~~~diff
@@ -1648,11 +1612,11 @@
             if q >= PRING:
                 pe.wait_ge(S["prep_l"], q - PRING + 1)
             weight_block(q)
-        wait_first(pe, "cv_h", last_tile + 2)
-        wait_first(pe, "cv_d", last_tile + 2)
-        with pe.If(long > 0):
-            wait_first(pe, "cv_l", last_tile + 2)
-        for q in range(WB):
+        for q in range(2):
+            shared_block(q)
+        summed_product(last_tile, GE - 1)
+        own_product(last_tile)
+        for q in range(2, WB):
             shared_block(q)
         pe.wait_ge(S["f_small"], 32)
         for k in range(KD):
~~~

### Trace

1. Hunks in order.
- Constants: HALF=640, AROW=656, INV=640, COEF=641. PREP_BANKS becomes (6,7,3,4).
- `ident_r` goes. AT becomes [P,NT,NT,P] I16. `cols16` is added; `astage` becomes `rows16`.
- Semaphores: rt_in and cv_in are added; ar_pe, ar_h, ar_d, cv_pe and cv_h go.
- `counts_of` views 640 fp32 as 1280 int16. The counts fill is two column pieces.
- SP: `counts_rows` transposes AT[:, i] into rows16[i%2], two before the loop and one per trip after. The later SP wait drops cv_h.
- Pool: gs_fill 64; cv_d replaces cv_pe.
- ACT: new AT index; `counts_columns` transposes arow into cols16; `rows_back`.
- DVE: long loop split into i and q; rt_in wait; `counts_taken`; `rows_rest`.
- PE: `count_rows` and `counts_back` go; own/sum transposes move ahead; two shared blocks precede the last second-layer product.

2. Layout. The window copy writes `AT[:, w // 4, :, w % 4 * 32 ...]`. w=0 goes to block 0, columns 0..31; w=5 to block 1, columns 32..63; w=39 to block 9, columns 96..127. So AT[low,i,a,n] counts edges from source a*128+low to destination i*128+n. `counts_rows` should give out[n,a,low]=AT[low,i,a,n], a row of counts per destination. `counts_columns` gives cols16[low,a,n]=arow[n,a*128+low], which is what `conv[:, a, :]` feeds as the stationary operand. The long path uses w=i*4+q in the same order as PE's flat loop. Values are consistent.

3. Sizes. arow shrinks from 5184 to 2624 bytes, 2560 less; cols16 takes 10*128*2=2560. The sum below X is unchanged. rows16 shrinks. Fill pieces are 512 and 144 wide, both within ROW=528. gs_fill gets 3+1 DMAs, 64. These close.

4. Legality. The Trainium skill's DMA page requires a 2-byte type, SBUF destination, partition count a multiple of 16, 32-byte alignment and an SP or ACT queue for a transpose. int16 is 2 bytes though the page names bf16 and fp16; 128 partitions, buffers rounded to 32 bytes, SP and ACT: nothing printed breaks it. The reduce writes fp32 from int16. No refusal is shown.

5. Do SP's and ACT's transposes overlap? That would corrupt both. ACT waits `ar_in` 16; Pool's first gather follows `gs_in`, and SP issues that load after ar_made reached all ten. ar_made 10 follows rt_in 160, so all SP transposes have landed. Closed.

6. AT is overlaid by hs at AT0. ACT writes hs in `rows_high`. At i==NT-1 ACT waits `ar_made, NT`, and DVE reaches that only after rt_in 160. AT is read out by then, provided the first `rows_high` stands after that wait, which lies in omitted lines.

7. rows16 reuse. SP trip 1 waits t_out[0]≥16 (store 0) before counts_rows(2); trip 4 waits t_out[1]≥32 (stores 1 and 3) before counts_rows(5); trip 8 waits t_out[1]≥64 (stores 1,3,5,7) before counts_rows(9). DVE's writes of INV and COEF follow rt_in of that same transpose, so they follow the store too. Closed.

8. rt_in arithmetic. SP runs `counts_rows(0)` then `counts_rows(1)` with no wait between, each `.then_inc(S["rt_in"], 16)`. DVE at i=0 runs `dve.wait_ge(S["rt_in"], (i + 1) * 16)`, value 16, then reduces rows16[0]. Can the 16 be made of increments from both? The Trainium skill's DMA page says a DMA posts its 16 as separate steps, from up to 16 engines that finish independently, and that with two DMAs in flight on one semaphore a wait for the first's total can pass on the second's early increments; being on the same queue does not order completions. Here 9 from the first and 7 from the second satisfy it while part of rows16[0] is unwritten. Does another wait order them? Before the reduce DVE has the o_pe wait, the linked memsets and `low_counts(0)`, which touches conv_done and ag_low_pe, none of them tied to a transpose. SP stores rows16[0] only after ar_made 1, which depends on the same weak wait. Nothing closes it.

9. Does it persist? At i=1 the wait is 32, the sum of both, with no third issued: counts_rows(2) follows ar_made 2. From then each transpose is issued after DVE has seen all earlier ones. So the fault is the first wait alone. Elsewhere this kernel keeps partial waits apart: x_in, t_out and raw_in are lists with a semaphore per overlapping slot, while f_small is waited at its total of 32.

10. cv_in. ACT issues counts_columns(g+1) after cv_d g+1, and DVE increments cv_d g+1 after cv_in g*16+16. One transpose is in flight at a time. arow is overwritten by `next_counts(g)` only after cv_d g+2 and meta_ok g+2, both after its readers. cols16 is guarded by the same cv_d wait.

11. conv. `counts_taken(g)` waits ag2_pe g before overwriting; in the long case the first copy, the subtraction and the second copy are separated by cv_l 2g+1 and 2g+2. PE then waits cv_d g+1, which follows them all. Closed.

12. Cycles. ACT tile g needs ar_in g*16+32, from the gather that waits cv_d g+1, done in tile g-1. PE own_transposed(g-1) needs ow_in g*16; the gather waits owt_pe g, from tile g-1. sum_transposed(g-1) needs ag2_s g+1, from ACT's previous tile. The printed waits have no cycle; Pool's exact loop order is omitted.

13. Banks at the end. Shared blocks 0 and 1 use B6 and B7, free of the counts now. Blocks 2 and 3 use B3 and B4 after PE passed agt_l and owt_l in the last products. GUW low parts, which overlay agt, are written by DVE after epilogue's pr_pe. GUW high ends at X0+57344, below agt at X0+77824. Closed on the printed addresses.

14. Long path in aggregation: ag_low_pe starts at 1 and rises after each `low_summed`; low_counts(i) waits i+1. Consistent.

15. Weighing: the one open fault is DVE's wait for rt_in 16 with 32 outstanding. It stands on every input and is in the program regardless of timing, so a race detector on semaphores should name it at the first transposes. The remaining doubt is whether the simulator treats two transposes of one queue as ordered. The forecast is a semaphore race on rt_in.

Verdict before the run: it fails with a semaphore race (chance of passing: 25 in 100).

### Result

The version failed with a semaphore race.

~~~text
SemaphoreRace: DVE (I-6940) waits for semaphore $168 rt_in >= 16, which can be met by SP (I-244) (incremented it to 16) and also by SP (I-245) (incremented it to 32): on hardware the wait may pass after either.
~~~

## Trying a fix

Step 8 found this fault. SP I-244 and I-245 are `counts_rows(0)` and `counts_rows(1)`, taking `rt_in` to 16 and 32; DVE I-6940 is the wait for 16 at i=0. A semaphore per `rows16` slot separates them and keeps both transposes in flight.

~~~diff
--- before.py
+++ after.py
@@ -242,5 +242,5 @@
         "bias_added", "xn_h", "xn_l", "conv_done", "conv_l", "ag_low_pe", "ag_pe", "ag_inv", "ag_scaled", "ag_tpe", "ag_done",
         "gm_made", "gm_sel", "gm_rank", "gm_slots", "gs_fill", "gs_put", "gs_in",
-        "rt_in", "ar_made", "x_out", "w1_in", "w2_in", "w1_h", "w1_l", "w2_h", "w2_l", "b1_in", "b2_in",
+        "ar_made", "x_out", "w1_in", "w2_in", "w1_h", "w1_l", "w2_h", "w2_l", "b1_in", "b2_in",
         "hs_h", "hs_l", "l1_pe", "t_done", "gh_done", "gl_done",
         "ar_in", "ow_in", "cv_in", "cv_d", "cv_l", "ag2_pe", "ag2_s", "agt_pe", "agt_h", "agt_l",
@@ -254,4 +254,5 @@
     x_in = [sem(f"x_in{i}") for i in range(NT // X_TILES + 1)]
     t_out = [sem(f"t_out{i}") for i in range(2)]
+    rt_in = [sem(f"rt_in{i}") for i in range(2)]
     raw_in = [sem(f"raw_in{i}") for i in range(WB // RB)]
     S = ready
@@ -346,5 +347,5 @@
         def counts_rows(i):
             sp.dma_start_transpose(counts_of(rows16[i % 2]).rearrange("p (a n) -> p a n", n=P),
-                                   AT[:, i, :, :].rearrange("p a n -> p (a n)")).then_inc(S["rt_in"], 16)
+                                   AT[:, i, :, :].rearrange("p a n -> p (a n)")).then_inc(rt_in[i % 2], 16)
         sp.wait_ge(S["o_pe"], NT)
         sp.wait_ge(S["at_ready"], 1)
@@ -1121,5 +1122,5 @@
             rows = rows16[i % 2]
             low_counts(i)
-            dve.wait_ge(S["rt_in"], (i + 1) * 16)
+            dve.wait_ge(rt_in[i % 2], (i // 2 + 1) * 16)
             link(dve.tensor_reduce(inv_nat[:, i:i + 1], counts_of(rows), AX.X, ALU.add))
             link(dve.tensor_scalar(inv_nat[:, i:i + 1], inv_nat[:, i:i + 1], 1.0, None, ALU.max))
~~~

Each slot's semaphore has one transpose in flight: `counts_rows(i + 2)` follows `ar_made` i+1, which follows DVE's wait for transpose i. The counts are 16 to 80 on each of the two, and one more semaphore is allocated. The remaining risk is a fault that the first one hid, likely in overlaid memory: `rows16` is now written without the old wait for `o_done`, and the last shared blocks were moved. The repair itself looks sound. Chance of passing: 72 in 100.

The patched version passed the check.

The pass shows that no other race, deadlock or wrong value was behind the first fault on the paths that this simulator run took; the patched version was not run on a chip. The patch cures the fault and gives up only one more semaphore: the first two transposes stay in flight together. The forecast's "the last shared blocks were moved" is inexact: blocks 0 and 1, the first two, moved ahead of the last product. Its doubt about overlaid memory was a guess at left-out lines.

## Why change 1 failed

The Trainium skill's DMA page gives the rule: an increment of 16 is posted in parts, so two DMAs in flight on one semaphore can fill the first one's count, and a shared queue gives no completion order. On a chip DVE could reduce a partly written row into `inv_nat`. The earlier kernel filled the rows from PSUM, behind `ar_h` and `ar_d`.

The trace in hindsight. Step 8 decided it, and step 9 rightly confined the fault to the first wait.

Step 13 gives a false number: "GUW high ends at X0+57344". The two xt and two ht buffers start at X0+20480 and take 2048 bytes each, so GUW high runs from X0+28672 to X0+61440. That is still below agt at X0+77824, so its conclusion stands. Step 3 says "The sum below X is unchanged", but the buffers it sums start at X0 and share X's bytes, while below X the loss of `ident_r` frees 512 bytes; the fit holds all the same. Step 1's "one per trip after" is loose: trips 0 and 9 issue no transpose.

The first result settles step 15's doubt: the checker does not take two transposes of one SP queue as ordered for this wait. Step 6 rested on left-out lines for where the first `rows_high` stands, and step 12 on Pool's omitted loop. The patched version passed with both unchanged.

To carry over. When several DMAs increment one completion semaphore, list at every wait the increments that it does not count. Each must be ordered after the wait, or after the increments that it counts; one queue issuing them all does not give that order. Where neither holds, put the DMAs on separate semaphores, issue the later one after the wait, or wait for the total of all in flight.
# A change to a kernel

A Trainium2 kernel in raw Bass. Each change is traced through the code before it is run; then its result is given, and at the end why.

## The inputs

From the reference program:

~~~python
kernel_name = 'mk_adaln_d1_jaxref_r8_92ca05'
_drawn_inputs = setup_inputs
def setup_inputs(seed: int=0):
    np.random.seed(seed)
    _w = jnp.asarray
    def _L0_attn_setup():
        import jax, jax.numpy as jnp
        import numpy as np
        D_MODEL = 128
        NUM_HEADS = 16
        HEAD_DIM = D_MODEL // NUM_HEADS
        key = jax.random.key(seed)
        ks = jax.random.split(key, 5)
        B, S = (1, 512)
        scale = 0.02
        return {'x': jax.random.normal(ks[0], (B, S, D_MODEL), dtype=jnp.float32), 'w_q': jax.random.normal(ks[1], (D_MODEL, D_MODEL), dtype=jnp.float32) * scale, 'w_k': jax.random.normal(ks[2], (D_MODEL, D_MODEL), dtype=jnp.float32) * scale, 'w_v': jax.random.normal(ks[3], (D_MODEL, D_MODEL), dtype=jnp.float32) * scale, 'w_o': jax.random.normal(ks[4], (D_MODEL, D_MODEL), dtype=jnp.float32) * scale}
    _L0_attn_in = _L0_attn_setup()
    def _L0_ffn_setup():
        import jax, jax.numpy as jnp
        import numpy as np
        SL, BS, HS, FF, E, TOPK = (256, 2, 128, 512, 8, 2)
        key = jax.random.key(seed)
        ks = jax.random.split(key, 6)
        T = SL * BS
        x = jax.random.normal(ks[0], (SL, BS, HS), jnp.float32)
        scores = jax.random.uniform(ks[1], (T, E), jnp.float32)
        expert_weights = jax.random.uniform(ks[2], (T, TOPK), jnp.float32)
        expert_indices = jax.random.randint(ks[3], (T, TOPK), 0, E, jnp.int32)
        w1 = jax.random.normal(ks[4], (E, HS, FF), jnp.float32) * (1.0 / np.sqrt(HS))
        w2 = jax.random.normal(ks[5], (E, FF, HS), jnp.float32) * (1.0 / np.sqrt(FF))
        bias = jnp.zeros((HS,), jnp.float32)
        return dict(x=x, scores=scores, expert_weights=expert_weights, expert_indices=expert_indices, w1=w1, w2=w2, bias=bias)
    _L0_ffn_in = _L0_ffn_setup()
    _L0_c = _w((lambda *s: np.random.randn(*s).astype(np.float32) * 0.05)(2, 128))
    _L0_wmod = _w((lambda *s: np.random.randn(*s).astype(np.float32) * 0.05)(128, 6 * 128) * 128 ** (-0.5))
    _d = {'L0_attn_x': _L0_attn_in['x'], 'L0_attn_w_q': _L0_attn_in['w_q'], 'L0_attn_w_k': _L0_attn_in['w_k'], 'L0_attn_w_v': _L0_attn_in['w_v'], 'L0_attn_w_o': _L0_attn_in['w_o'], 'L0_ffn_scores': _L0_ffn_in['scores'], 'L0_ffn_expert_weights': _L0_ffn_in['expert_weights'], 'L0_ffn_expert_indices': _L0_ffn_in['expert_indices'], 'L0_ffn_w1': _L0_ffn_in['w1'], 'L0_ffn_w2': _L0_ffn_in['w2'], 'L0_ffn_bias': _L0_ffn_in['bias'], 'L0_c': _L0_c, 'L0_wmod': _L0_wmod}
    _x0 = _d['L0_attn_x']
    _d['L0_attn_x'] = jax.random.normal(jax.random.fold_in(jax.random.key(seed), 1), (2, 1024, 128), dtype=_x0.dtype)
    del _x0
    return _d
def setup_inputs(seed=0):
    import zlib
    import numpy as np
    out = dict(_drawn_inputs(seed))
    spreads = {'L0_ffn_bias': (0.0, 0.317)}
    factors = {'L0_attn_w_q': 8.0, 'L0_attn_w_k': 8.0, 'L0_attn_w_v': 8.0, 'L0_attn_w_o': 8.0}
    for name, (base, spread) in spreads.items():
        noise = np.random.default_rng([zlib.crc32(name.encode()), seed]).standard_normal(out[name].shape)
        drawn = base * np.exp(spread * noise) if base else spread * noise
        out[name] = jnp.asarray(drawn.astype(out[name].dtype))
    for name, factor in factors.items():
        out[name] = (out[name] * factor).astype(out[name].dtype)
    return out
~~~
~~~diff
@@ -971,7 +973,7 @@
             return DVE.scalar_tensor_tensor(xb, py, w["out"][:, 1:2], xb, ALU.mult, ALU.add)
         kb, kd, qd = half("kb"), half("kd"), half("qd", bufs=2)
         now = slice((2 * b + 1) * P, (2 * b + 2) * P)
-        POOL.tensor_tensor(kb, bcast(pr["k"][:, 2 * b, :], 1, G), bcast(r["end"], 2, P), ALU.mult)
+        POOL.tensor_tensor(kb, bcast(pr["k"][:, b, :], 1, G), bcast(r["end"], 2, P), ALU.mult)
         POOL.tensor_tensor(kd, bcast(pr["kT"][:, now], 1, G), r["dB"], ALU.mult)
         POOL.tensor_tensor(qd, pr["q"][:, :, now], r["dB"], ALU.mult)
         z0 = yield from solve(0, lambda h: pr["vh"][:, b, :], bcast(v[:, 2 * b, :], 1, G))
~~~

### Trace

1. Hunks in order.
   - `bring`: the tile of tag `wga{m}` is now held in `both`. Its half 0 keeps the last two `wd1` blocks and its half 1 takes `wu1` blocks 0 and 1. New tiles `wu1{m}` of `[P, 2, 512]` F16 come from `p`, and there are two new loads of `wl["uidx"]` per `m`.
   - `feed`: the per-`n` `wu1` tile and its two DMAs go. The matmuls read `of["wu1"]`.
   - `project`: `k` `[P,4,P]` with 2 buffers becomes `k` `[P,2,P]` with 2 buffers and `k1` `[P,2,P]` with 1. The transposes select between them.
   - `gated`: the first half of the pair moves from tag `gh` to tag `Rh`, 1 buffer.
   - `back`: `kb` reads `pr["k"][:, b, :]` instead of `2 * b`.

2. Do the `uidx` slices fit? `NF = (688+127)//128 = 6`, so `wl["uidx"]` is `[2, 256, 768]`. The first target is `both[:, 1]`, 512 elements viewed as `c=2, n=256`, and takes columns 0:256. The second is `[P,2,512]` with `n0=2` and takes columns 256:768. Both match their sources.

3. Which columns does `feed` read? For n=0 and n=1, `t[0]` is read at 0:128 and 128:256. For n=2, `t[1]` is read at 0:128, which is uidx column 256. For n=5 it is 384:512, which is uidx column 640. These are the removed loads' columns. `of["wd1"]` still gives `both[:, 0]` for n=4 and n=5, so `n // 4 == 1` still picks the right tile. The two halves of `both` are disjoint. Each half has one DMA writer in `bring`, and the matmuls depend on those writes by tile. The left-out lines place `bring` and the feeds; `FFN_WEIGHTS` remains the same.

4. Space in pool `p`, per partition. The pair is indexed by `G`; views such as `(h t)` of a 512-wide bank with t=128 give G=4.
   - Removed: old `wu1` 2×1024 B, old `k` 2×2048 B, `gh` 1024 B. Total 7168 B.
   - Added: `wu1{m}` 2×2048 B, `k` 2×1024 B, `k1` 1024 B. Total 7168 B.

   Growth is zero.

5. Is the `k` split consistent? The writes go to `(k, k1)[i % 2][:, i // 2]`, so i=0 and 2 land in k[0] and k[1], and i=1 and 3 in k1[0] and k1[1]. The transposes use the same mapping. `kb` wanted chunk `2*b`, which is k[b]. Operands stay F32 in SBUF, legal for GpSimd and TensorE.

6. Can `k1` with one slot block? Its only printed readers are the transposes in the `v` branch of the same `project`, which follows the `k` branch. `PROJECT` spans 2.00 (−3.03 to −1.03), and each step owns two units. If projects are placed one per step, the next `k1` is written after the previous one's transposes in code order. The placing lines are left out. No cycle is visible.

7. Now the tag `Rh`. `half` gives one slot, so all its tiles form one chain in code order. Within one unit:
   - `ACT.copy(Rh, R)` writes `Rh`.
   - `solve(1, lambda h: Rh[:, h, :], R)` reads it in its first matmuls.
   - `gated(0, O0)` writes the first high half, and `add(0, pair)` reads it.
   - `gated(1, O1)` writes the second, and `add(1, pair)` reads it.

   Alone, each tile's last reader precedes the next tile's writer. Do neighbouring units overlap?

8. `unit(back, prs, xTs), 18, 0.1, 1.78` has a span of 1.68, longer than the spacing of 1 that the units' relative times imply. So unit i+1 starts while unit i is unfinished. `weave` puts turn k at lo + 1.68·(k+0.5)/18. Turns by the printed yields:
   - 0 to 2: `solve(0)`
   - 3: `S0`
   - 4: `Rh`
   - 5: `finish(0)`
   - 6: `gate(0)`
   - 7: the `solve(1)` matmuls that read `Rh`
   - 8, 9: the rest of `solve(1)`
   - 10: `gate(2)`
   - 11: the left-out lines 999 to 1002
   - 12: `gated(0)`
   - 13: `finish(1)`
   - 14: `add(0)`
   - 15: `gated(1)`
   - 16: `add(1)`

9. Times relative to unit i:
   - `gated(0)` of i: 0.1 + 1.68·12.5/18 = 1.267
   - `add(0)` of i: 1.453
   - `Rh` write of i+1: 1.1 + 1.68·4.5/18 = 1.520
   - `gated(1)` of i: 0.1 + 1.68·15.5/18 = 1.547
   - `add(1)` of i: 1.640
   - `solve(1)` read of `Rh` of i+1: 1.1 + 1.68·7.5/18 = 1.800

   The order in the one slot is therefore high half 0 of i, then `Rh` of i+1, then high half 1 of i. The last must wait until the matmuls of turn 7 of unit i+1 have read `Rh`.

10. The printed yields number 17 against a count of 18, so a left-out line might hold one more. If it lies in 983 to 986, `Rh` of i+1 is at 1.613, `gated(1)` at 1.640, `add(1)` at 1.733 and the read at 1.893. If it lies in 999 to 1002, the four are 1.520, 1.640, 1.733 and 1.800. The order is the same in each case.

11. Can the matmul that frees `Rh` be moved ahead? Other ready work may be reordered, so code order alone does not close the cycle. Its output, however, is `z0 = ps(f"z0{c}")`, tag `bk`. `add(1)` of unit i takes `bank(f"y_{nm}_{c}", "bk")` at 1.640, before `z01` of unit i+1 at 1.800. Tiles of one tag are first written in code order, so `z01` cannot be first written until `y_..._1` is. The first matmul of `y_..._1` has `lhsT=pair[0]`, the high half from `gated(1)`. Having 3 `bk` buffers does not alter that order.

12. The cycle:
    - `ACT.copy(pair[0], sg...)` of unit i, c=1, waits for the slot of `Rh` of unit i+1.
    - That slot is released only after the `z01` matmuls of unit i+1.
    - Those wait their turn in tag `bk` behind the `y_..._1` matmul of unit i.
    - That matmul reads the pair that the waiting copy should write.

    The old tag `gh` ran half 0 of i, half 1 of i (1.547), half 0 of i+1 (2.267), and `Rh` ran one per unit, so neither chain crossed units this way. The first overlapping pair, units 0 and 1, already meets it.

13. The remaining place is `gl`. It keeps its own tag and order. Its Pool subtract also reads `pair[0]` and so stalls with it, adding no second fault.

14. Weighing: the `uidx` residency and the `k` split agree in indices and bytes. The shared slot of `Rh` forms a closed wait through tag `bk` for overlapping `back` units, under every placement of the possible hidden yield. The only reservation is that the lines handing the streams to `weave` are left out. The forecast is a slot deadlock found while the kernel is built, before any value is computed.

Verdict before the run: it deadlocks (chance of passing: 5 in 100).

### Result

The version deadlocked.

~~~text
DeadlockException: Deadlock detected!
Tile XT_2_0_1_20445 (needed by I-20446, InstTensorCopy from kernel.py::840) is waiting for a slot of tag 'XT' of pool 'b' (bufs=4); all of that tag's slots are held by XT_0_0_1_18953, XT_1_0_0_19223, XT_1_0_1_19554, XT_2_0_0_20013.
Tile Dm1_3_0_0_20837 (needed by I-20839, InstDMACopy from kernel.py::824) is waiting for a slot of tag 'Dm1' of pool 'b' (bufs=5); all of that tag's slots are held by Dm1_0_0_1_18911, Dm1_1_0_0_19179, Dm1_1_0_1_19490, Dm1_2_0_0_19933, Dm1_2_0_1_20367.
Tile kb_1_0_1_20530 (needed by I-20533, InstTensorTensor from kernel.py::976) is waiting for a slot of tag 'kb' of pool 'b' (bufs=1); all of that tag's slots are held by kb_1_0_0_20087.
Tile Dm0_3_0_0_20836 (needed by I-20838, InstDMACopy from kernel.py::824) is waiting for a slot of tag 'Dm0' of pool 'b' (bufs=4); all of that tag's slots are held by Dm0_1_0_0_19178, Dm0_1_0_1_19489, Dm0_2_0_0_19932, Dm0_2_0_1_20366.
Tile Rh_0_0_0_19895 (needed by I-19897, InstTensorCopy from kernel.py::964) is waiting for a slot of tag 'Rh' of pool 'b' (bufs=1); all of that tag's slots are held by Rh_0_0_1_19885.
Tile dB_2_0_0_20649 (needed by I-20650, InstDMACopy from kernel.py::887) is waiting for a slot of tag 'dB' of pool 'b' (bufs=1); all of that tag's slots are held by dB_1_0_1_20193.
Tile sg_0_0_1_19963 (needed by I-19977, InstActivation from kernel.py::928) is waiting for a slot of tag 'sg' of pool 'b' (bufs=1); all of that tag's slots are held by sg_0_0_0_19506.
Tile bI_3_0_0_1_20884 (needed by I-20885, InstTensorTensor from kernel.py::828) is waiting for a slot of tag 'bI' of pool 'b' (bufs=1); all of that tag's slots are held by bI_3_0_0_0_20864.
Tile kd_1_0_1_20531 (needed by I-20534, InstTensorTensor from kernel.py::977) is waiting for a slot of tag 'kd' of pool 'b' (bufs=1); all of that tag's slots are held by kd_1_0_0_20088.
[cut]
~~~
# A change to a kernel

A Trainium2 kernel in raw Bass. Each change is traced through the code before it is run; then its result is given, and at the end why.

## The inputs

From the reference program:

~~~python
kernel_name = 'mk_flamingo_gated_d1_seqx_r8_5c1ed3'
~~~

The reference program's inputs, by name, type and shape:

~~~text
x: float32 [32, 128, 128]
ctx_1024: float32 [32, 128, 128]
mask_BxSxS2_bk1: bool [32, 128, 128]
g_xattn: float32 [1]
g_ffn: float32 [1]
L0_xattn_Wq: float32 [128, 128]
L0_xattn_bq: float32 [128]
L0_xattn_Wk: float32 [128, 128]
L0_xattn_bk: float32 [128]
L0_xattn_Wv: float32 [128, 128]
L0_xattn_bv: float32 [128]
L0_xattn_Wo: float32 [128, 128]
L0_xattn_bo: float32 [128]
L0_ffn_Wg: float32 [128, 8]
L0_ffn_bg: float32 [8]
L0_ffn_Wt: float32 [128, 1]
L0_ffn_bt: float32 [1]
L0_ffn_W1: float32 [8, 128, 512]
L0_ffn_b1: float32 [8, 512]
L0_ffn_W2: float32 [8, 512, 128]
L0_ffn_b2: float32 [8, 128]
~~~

#####

Task details: Lines from the one containing "Tile kd_1_0_1_20531 (needed" through the end of the data above must be written out exactly, and no other lines are needed.

Response:
Tile kd_1_0_1_20531 (needed by I-20534, InstTensorTensor from kernel.py::977) is waiting for a slot of tag 'kd' of pool 'b' (bufs=1); all of that tag's slots are held by kd_1_0_0_20088.
[cut]
~~~
# A change to a kernel

A Trainium2 kernel in raw Bass. Each change is traced through the code before it is run; then its result is given, and at the end why.

## The inputs

From the reference program:

~~~python
kernel_name = 'mk_flamingo_gated_d1_seqx_r8_5c1ed3'
~~~

The reference program's inputs, by name, type and shape:

~~~text
x: float32 [32, 128, 128]
ctx_1024: float32 [32, 128, 128]
mask_BxSxS2_bk1: bool [32, 128, 128]
g_xattn: float32 [1]
g_ffn: float32 [1]
L0_xattn_Wq: float32 [128, 128]
L0_xattn_bq: float32 [128]
L0_xattn_Wk: float32 [128, 128]
L0_xattn_bk: float32 [128]
L0_xattn_Wv: float32 [128, 128]
L0_xattn_bv: float32 [128]
L0_xattn_Wo: float32 [128, 128]
L0_xattn_bo: float32 [128]
L0_ffn_Wg: float32 [128, 8]
L0_ffn_bg: float32 [8]
L0_ffn_Wt: float32 [128, 1]
L0_ffn_bt: float32 [1]
L0_ffn_W1: float32 [8, 128, 512]
L0_ffn_b1: float32 [8, 512]
L0_ffn_W2: float32 [8, 512, 128]
L0_ffn_b2: float32 [8, 128]
~~~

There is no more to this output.